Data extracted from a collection

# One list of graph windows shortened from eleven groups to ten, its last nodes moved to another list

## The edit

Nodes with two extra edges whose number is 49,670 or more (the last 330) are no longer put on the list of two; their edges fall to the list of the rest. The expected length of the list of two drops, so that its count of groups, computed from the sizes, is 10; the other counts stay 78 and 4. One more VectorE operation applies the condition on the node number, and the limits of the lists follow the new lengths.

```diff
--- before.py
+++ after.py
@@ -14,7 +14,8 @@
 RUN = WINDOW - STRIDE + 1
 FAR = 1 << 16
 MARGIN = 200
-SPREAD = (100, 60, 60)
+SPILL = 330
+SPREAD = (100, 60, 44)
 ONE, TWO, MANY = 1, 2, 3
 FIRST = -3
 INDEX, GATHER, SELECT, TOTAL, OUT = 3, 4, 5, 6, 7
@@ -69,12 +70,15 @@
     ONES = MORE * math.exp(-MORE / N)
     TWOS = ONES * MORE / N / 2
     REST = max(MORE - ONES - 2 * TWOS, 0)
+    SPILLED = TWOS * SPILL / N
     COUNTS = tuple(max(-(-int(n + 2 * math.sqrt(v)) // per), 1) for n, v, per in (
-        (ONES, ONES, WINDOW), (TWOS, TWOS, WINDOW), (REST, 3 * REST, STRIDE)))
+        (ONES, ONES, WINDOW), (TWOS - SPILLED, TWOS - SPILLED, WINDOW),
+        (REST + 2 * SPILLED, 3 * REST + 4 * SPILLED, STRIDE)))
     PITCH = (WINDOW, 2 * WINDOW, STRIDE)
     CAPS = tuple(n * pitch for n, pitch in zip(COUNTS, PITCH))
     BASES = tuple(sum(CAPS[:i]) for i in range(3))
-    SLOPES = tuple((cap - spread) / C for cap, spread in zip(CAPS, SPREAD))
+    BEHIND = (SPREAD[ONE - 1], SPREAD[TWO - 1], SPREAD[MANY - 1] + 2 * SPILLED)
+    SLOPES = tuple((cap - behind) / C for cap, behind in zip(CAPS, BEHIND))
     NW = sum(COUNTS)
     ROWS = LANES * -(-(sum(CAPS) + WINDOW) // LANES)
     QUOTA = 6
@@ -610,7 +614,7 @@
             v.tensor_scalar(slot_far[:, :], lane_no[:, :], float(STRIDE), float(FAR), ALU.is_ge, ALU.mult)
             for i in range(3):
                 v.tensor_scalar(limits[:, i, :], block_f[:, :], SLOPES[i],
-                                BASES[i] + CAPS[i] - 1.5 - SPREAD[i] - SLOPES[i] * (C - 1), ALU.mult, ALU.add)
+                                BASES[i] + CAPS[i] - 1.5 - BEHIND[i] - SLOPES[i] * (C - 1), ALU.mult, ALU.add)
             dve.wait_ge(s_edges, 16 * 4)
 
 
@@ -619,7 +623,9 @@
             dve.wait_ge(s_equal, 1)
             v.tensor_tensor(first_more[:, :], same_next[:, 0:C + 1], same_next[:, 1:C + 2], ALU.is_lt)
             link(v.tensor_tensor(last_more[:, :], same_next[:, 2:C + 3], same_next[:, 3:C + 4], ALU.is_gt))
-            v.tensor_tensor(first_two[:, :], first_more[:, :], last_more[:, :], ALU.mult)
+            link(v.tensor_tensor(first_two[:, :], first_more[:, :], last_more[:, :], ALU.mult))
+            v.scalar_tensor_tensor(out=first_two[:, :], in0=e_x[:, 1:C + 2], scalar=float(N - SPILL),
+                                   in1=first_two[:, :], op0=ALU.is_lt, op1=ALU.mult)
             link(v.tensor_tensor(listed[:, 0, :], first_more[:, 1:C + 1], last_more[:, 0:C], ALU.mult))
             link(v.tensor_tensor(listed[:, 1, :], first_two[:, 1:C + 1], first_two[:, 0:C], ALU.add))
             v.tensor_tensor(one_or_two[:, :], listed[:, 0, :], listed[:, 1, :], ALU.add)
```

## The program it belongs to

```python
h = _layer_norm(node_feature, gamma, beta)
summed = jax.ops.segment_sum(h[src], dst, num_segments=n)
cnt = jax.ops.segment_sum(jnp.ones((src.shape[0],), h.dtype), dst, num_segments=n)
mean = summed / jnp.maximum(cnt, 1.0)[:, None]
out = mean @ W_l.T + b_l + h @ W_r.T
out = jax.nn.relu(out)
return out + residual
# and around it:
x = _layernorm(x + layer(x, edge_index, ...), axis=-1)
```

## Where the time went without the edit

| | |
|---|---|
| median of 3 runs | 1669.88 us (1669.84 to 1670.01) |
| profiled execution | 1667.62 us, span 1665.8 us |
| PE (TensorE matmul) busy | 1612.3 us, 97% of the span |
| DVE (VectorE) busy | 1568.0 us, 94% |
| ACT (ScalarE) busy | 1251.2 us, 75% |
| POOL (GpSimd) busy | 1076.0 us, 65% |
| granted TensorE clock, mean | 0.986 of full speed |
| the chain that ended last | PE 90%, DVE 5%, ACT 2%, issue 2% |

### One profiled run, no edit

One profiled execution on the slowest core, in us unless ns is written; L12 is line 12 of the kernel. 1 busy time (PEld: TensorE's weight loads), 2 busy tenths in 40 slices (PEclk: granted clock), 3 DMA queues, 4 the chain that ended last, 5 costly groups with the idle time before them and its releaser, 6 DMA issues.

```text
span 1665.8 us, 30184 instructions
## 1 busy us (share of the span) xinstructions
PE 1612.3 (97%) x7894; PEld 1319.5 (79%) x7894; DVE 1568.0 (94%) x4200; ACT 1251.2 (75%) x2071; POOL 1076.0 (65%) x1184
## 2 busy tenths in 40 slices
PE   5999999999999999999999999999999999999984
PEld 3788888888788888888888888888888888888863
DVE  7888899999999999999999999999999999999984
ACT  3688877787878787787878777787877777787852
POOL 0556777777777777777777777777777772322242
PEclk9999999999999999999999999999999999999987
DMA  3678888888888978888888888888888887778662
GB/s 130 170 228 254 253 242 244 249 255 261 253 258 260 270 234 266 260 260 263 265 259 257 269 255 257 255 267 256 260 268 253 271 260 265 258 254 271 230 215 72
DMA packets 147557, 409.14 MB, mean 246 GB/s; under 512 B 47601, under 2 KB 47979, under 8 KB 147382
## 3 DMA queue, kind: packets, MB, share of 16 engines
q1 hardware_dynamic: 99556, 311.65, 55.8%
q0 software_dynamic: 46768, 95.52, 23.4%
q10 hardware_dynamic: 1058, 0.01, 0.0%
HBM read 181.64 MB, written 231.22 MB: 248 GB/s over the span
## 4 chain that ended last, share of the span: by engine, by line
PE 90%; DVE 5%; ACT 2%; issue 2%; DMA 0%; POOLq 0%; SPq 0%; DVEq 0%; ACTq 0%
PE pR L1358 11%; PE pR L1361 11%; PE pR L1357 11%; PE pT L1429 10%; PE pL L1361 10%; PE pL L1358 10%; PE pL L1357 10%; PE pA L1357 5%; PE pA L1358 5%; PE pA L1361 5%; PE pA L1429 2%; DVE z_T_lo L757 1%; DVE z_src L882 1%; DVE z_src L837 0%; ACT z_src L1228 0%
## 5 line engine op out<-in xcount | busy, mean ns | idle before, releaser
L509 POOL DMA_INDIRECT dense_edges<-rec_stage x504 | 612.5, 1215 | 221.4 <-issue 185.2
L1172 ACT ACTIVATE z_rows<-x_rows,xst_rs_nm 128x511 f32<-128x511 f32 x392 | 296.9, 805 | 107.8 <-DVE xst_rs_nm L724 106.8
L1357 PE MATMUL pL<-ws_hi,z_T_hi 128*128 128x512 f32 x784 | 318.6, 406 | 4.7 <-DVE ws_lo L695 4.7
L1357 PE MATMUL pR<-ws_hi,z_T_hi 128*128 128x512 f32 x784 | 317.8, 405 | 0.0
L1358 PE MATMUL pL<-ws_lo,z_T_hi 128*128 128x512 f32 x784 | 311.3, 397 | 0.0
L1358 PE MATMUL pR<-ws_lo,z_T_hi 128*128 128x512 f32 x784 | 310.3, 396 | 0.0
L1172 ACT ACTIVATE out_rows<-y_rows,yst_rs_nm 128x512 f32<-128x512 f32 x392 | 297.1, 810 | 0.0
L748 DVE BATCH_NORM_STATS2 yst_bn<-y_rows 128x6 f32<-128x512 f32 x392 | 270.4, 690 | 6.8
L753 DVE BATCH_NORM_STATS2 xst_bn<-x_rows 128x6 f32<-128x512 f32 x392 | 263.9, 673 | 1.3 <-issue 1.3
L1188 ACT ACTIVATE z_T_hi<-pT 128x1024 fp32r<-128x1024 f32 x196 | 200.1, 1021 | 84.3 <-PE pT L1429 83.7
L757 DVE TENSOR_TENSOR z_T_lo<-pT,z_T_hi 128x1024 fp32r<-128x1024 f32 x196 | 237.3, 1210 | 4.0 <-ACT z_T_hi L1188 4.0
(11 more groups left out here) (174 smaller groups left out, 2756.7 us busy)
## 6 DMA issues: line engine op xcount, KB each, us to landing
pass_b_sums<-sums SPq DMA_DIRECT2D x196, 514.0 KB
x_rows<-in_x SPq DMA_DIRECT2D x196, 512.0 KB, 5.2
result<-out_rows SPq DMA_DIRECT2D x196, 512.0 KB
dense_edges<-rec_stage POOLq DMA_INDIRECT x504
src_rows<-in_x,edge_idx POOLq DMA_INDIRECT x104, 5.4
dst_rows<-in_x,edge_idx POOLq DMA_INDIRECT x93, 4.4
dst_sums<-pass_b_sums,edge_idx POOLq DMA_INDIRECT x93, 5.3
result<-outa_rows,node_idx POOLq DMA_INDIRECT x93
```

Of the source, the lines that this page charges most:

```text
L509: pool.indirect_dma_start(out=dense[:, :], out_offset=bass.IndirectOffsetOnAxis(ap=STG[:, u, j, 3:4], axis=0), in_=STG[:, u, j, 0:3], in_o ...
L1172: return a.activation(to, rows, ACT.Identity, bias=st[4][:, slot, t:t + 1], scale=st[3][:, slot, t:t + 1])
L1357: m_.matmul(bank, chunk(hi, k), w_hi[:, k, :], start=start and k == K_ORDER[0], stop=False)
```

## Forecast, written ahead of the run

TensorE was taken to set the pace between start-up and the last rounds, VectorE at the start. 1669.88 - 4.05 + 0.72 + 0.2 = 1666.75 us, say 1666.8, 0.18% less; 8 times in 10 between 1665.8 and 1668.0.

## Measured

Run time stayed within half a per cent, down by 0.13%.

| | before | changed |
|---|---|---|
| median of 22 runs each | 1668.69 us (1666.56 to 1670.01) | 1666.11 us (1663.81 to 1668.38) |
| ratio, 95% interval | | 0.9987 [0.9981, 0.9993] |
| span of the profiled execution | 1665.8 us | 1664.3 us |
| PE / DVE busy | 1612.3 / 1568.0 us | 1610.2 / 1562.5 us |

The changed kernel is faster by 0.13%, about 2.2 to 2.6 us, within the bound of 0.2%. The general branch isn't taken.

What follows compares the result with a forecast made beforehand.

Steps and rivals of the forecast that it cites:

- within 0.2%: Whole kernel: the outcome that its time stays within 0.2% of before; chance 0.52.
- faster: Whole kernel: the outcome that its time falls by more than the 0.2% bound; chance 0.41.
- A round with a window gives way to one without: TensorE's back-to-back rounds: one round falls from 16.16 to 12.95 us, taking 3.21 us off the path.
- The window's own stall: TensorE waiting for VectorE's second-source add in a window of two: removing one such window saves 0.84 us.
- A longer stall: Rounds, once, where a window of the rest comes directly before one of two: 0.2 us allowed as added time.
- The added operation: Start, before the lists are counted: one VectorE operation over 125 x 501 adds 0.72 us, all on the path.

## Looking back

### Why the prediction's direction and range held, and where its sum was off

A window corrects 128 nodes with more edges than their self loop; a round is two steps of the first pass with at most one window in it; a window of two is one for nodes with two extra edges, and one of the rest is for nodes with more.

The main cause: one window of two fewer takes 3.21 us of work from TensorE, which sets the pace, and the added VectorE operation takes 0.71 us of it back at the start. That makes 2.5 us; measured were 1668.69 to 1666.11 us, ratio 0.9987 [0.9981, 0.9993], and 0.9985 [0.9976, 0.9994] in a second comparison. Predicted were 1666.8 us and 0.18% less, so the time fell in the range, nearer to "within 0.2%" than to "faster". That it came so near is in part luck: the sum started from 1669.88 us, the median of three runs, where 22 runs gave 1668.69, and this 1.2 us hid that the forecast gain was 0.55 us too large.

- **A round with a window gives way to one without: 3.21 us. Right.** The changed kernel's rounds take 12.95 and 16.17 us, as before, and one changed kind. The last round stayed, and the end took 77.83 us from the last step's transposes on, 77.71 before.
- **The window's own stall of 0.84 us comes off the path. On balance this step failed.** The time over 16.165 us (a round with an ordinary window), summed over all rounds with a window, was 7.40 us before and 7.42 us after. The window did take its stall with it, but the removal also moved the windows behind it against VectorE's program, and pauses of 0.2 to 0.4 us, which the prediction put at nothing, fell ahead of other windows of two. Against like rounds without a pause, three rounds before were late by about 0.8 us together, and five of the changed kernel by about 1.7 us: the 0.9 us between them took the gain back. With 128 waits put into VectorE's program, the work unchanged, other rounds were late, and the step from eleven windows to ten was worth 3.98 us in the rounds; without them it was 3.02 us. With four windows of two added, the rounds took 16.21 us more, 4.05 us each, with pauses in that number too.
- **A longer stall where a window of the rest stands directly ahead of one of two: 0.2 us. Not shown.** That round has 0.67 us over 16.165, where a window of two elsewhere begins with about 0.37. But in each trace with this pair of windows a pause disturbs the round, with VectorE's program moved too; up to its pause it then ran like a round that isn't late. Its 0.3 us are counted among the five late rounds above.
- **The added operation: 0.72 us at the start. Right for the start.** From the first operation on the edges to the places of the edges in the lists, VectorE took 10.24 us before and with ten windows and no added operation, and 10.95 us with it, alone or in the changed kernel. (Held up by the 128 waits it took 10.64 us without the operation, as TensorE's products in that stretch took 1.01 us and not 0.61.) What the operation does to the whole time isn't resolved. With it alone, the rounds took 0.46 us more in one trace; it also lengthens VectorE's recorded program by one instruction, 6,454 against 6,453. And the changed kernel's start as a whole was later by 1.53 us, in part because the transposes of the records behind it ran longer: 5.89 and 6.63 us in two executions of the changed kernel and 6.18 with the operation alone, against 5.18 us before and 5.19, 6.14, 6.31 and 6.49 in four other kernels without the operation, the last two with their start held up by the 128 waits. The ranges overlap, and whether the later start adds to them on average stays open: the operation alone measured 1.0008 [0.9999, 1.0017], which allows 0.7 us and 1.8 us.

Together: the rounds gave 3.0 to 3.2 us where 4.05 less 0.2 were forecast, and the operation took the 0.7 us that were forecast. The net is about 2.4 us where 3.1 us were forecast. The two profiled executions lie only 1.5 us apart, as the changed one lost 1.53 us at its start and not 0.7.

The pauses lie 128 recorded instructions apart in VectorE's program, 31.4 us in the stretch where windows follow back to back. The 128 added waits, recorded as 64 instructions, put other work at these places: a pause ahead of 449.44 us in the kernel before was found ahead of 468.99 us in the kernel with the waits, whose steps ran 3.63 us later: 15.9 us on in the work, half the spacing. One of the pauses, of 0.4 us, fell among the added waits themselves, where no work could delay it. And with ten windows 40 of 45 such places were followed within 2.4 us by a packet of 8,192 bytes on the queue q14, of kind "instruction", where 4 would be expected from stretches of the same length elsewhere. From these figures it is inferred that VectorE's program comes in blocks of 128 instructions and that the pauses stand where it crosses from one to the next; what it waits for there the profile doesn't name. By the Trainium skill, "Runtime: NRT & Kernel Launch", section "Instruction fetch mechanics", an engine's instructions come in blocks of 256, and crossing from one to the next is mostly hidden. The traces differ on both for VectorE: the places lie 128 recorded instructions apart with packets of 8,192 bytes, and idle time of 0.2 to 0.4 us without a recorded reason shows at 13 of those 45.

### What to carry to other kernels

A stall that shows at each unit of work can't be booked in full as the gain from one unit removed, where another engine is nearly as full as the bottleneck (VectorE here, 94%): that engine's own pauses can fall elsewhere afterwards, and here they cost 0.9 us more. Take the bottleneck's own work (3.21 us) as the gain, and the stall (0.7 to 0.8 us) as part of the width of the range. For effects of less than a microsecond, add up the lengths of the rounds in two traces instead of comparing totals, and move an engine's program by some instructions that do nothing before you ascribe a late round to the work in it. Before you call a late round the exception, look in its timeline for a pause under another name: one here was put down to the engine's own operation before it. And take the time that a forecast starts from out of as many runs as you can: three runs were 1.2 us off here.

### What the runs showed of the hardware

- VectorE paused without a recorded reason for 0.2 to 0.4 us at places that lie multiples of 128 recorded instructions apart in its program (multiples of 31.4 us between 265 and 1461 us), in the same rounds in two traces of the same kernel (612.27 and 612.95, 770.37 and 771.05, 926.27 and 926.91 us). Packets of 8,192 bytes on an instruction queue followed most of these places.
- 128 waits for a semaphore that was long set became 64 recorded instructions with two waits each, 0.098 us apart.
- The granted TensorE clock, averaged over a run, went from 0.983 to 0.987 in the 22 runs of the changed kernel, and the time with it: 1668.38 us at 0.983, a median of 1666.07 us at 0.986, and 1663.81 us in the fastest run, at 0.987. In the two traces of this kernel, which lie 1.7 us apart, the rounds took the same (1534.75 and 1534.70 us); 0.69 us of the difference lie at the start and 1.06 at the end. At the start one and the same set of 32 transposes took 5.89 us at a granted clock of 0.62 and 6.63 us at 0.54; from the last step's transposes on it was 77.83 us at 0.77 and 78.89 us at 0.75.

## Work instruction
Using the data above, show each line where "result" occurs.

## Exercise response
result<-out_rows SPq DMA_DIRECT2D x196, 512.0 KB
result<-outa_rows,node_idx POOLq DMA_INDIRECT x93
What follows compares the result with a forecast made beforehand.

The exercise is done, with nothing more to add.